Exercise directions ->
In this exercise, every entry below is to be reproduced word for word.

Records from a collection:
----------

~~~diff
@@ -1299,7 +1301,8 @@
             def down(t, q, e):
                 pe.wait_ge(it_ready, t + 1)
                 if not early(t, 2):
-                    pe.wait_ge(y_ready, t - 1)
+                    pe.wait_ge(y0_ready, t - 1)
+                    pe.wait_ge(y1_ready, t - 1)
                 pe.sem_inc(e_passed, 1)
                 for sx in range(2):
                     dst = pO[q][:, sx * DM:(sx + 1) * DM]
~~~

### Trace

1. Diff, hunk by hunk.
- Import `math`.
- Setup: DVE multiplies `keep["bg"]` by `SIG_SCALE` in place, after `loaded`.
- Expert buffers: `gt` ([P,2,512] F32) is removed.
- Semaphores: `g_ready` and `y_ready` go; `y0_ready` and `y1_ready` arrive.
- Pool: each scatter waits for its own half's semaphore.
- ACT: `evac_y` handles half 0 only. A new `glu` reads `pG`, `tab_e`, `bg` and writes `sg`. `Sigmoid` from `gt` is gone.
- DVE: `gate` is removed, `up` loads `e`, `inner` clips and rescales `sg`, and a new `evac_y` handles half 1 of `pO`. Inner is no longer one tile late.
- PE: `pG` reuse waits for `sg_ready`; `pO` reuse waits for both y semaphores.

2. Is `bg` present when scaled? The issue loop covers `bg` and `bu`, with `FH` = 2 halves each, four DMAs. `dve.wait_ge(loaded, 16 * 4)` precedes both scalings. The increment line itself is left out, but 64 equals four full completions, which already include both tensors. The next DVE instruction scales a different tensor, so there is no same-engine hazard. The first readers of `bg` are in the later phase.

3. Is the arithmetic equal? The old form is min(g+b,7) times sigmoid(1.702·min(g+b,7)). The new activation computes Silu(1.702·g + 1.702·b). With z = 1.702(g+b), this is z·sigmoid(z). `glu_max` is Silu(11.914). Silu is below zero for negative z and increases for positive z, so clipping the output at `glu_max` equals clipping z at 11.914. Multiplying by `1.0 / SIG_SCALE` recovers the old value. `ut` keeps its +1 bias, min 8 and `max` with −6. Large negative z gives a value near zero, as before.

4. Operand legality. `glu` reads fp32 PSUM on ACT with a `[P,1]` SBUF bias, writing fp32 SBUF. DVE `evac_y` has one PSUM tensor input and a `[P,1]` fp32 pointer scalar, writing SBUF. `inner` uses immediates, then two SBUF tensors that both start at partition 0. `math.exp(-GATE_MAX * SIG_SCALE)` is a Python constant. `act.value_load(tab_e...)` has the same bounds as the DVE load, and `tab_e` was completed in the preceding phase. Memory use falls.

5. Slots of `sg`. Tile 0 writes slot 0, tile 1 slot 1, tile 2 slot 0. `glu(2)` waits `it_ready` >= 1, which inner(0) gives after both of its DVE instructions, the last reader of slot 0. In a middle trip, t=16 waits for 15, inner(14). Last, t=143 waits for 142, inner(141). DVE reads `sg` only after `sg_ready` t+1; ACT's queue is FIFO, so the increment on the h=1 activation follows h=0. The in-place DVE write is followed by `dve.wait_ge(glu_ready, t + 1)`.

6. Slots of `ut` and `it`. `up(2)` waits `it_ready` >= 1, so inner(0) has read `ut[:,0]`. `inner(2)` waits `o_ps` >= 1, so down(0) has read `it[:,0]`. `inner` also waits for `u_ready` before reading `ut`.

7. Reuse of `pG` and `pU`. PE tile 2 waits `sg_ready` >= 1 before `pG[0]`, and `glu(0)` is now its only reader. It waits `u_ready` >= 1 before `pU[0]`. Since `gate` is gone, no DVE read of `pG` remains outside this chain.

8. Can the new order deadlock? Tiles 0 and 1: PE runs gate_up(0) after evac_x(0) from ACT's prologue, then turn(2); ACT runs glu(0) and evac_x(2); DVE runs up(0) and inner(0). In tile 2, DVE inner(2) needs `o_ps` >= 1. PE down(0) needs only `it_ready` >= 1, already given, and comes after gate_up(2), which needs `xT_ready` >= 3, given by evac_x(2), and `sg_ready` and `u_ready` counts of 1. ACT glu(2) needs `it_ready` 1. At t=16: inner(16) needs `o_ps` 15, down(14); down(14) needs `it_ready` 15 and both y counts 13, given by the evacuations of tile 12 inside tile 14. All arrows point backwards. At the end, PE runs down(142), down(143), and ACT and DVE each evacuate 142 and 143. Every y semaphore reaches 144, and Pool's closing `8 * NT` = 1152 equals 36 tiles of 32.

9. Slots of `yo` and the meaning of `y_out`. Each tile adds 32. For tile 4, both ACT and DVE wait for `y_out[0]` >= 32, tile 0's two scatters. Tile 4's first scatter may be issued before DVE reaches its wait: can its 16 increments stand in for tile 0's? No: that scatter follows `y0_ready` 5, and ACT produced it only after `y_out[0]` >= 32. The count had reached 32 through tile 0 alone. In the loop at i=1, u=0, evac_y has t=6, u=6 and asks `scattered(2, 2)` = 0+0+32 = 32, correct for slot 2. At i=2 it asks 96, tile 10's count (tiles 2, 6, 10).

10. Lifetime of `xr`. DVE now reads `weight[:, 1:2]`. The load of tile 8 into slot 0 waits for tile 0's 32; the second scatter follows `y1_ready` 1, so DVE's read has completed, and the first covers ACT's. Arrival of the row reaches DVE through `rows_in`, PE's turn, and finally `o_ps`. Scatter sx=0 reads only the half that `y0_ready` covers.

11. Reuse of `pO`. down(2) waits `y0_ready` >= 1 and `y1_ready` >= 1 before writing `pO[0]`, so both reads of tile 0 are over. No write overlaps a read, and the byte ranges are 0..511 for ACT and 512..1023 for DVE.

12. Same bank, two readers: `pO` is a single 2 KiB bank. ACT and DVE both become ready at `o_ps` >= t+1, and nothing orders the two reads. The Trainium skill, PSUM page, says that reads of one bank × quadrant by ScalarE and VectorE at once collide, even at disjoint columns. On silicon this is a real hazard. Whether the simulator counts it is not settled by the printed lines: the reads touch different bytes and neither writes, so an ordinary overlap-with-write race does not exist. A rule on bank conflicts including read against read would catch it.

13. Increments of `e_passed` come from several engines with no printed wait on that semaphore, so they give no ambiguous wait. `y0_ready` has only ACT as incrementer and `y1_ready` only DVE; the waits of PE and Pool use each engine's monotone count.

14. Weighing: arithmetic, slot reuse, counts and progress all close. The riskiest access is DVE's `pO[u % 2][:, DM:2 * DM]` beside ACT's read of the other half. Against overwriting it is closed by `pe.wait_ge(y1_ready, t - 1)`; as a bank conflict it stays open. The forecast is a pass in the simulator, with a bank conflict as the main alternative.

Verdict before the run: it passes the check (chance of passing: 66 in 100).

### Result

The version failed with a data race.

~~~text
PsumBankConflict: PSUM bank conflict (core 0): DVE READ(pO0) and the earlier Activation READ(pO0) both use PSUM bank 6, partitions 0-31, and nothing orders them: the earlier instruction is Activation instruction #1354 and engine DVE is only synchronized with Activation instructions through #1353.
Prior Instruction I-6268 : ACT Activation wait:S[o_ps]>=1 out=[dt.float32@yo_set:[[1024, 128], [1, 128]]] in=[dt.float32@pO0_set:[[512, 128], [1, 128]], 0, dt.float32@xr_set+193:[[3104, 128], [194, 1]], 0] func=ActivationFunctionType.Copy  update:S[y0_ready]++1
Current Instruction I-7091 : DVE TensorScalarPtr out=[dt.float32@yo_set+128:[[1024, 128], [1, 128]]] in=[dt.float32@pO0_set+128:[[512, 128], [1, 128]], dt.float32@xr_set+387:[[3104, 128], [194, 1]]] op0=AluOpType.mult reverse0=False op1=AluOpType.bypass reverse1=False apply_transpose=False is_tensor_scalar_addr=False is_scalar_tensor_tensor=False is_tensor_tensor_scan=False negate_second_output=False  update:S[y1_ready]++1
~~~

----------

Task answer ->
~~~diff
@@ -1299,7 +1301,8 @@
             def down(t, q, e):
                 pe.wait_ge(it_ready, t + 1)
                 if not early(t, 2):
-                    pe.wait_ge(y_ready, t - 1)
+                    pe.wait_ge(y0_ready, t - 1)
+                    pe.wait_ge(y1_ready, t - 1)
                 pe.sem_inc(e_passed, 1)
                 for sx in range(2):
                     dst = pO[q][:, sx * DM:(sx + 1) * DM]
~~~

### Trace

1. Diff, hunk by hunk.
- Import `math`.
- Setup: DVE multiplies `keep["bg"]` by `SIG_SCALE` in place, after `loaded`.
- Expert buffers: `gt` ([P,2,512] F32) is removed.
- Semaphores: `g_ready` and `y_ready` go; `y0_ready` and `y1_ready` arrive.
- Pool: each scatter waits for its own half's semaphore.
- ACT: `evac_y` handles half 0 only. A new `glu` reads `pG`, `tab_e`, `bg` and writes `sg`. `Sigmoid` from `gt` is gone.
- DVE: `gate` is removed, `up` loads `e`, `inner` clips and rescales `sg`, and a new `evac_y` handles half 1 of `pO`. Inner is no longer one tile late.
- PE: `pG` reuse waits for `sg_ready`; `pO` reuse waits for both y semaphores.

2. Is `bg` present when scaled? The issue loop covers `bg` and `bu`, with `FH` = 2 halves each, four DMAs. `dve.wait_ge(loaded, 16 * 4)` precedes both scalings. The increment line itself is left out, but 64 equals four full completions, which already include both tensors. The next DVE instruction scales a different tensor, so there is no same-engine hazard. The first readers of `bg` are in the later phase.

3. Is the arithmetic equal? The old form is min(g+b,7) times sigmoid(1.702·min(g+b,7)). The new activation computes Silu(1.702·g + 1.702·b). With z = 1.702(g+b), this is z·sigmoid(z). `glu_max` is Silu(11.914). Silu is below zero for negative z and increases for positive z, so clipping the output at `glu_max` equals clipping z at 11.914. Multiplying by `1.0 / SIG_SCALE` recovers the old value. `ut` keeps its +1 bias, min 8 and `max` with −6. Large negative z gives a value near zero, as before.

4. Operand legality. `glu` reads fp32 PSUM on ACT with a `[P,1]` SBUF bias, writing fp32 SBUF. DVE `evac_y` has one PSUM tensor input and a `[P,1]` fp32 pointer scalar, writing SBUF. `inner` uses immediates, then two SBUF tensors that both start at partition 0. `math.exp(-GATE_MAX * SIG_SCALE)` is a Python constant. `act.value_load(tab_e...)` has the same bounds as the DVE load, and `tab_e` was completed in the preceding phase. Memory use falls.

5. Slots of `sg`. Tile 0 writes slot 0, tile 1 slot 1, tile 2 slot 0. `glu(2)` waits `it_ready` >= 1, which inner(0) gives after both of its DVE instructions, the last reader of slot 0. In a middle trip, t=16 waits for 15, inner(14). Last, t=143 waits for 142, inner(141). DVE reads `sg` only after `sg_ready` t+1; ACT's queue is FIFO, so the increment on the h=1 activation follows h=0. The in-place DVE write is followed by `dve.wait_ge(glu_ready, t + 1)`.

6. Slots of `ut` and `it`. `up(2)` waits `it_ready` >= 1, so inner(0) has read `ut[:,0]`. `inner(2)` waits `o_ps` >= 1, so down(0) has read `it[:,0]`. `inner` also waits for `u_ready` before reading `ut`.

7. Reuse of `pG` and `pU`. PE tile 2 waits `sg_ready` >= 1 before `pG[0]`, and `glu(0)` is now its only reader. It waits `u_ready` >= 1 before `pU[0]`. Since `gate` is gone, no DVE read of `pG` remains outside this chain.

8. Can the new order deadlock? Tiles 0 and 1: PE runs gate_up(0) after evac_x(0) from ACT's prologue, then turn(2); ACT runs glu(0) and evac_x(2); DVE runs up(0) and inner(0). In tile 2, DVE inner(2) needs `o_ps` >= 1. PE down(0) needs only `it_ready` >= 1, already given, and comes after gate_up(2), which needs `xT_ready` >= 3, given by evac_x(2), and `sg_ready` and `u_ready` counts of 1. ACT glu(2) needs `it_ready` 1. At t=16: inner(16) needs `o_ps` 15, down(14); down(14) needs `it_ready` 15 and both y counts 13, given by the evacuations of tile 12 inside tile 14. All arrows point backwards. At the end, PE runs down(142), down(143), and ACT and DVE each evacuate 142 and 143. Every y semaphore reaches 144, and Pool's closing `8 * NT` = 1152 equals 36 tiles of 32.

9. Slots of `yo` and the meaning of `y_out`. Each tile adds 32. For tile 4, both ACT and DVE wait for `y_out[0]` >= 32, tile 0's two scatters. Tile 4's first scatter may be issued before DVE reaches its wait: can its 16 increments stand in for tile 0's? No: that scatter follows `y0_ready` 5, and ACT produced it only after `y_out[0]` >= 32. The count had reached 32 through tile 0 alone. In the loop at i=1, u=0, evac_y has t=6, u=6 and asks `scattered(2, 2)` = 0+0+32 = 32, correct for slot 2. At i=2 it asks 96, tile 10's count (tiles 2, 6, 10).

10. Lifetime of `xr`. DVE now reads `weight[:, 1:2]`. The load of tile 8 into slot 0 waits for tile 0's 32; the second scatter follows `y1_ready` 1, so DVE's read has completed, and the first covers ACT's. Arrival of the row reaches DVE through `rows_in`, PE's turn, and finally `o_ps`. Scatter sx=0 reads only the half that `y0_ready` covers.

11. Reuse of `pO`. down(2) waits `y0_ready` >= 1 and `y1_ready` >= 1 before writing `pO[0]`, so both reads of tile 0 are over. No write overlaps a read, and the byte ranges are 0..511 for ACT and 512..1023 for DVE.

12. Same bank, two readers: `pO` is a single 2 KiB bank. ACT and DVE both become ready at `o_ps` >= t+1, and nothing orders the two reads. The Trainium skill, PSUM page, says that reads of one bank × quadrant by ScalarE and VectorE at once collide, even at disjoint columns. On silicon this is a real hazard. Whether the simulator counts it is not settled by the printed lines: the reads touch different bytes and neither writes, so an ordinary overlap-with-write race does not exist. A rule on bank conflicts including read against read would catch it.

13. Increments of `e_passed` come from several engines with no printed wait on that semaphore, so they give no ambiguous wait. `y0_ready` has only ACT as incrementer and `y1_ready` only DVE; the waits of PE and Pool use each engine's monotone count.

14. Weighing: arithmetic, slot reuse, counts and progress all close. The riskiest access is DVE's `pO[u % 2][:, DM:2 * DM]` beside ACT's read of the other half. Against overwriting it is closed by `pe.wait_ge(y1_ready, t - 1)`; as a bank conflict it stays open. The forecast is a pass in the simulator, with a bank conflict as the main alternative.

Verdict before the run: it passes the check (chance of passing: 66 in 100).

### Result

The version failed with a data race.

~~~text
PsumBankConflict: PSUM bank conflict (core 0): DVE READ(pO0) and the earlier Activation READ(pO0) both use PSUM bank 6, partitions 0-31, and nothing orders them: the earlier instruction is Activation instruction #1354 and engine DVE is only synchronized with Activation instructions through #1353.
Prior Instruction I-6268 : ACT Activation wait:S[o_ps]>=1 out=[dt.float32@yo_set:[[1024, 128], [1, 128]]] in=[dt.float32@pO0_set:[[512, 128], [1, 128]], 0, dt.float32@xr_set+193:[[3104, 128], [194, 1]], 0] func=ActivationFunctionType.Copy  update:S[y0_ready]++1
Current Instruction I-7091 : DVE TensorScalarPtr out=[dt.float32@yo_set+128:[[1024, 128], [1, 128]]] in=[dt.float32@pO0_set+128:[[512, 128], [1, 128]], dt.float32@xr_set+387:[[3104, 128], [194, 1]]] op0=AluOpType.mult reverse0=False op1=AluOpType.bypass reverse1=False apply_transpose=False is_tensor_scalar_addr=False is_scalar_tensor_tensor=False is_tensor_tensor_scan=False negate_second_output=False  update:S[y1_ready]++1
~~~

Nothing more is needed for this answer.